*Directions*
A stretch of the entries below is to be set down exactly, running from the line with "pe.wait_ge(xt_lo_done, NC *" through the line with "in (c.xt1_hi, c.xt1_lo))", both included, and no other line.

Segment Start: Records shown

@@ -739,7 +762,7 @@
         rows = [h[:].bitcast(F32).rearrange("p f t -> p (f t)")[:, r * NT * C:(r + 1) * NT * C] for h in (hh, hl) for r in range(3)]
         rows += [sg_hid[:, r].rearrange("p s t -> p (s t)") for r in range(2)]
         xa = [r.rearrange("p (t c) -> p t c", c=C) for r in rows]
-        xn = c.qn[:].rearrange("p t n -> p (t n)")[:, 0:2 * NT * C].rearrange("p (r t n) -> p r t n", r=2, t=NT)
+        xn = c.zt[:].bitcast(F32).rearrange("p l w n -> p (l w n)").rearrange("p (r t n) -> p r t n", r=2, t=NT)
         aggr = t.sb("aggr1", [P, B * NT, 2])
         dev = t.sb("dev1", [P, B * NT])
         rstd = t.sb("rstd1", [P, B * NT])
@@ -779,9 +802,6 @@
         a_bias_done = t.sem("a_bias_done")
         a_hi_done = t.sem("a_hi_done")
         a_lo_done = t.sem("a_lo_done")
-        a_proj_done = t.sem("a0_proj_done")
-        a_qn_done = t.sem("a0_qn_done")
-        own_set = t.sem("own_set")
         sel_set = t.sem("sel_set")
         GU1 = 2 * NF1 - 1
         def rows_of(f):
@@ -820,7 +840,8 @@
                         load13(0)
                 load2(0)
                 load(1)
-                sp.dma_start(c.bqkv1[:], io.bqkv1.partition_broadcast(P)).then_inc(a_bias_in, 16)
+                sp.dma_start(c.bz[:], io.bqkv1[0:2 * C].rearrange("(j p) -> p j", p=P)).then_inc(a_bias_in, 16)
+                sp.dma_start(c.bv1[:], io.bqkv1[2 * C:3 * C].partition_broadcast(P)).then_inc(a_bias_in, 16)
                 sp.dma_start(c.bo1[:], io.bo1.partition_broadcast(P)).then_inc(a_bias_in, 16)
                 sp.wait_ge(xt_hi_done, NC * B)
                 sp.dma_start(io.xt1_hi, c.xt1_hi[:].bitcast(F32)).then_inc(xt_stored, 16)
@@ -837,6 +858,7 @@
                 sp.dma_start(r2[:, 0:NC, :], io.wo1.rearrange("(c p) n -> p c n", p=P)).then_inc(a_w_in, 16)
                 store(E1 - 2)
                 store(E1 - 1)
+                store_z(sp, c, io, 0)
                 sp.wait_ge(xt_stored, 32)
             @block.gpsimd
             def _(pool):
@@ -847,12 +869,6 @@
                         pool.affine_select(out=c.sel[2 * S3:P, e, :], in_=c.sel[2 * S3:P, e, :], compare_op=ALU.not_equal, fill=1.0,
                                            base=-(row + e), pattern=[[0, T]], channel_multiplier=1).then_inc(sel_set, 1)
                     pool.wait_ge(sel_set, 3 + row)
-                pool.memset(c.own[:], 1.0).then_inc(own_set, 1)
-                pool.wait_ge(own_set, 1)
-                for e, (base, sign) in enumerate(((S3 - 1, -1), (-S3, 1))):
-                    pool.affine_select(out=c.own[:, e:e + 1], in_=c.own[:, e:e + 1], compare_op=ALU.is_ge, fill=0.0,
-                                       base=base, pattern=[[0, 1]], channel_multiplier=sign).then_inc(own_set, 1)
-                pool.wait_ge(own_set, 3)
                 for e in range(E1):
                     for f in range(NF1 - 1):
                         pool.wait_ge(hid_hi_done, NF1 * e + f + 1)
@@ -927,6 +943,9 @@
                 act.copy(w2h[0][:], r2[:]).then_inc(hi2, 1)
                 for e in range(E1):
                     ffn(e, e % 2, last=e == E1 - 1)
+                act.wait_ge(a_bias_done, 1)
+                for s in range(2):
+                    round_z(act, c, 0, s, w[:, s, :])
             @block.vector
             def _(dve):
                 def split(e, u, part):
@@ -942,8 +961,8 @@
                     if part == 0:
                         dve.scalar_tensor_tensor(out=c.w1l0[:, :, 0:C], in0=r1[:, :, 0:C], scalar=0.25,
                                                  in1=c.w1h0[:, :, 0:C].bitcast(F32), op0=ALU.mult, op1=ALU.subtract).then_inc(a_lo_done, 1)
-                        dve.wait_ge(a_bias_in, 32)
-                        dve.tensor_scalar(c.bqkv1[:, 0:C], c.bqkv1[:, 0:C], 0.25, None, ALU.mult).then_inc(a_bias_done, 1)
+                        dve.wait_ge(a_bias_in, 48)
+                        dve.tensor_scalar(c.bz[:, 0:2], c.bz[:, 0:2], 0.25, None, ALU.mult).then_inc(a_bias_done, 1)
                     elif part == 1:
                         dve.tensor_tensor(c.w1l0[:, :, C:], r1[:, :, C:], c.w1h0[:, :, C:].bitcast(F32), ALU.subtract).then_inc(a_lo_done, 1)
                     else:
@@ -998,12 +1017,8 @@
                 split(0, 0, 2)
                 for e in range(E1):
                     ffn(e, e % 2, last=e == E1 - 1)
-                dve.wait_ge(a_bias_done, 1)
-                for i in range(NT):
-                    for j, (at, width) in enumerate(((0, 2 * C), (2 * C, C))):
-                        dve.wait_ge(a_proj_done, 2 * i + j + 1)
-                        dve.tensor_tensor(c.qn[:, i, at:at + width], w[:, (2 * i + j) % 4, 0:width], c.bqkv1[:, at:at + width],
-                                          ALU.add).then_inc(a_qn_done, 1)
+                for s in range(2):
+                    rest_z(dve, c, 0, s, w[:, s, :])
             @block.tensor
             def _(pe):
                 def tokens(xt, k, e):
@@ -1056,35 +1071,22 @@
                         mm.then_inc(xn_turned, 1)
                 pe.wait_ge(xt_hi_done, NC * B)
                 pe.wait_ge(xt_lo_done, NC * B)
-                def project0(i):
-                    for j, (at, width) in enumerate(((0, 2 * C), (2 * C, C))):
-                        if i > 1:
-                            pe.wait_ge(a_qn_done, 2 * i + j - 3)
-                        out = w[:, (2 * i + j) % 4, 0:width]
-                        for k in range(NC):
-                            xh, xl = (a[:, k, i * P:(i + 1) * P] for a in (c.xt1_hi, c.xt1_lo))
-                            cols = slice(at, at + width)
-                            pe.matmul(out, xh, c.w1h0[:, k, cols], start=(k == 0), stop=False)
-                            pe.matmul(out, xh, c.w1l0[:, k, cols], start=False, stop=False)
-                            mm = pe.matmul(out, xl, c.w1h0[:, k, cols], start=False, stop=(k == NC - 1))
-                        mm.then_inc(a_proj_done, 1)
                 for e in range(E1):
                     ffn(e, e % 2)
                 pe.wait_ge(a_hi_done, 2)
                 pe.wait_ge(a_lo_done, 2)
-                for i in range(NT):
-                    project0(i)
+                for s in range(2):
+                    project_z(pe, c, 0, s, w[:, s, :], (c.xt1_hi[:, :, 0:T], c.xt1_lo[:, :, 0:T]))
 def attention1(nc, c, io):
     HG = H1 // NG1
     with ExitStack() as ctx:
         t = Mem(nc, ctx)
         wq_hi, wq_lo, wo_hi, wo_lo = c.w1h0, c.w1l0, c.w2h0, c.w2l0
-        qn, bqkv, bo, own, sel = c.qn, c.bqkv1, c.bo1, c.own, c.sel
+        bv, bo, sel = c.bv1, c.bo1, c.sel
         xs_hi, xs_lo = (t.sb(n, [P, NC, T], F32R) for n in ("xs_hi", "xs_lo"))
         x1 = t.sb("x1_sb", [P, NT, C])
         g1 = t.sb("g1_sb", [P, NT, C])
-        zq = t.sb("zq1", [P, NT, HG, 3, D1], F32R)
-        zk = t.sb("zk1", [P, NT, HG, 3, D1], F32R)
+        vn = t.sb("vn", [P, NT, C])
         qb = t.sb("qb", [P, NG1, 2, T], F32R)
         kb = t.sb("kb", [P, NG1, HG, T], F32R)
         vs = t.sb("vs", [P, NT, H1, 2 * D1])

Segment End: Records shown

*Solved problem*
                 pe.wait_ge(xt_lo_done, NC * B)
-                def project0(i):
-                    for j, (at, width) in enumerate(((0, 2 * C), (2 * C, C))):
-                        if i > 1:
-                            pe.wait_ge(a_qn_done, 2 * i + j - 3)
-                        out = w[:, (2 * i + j) % 4, 0:width]
-                        for k in range(NC):
-                            xh, xl = (a[:, k, i * P:(i + 1) * P] for a in (c.xt1_hi, c.xt1_lo))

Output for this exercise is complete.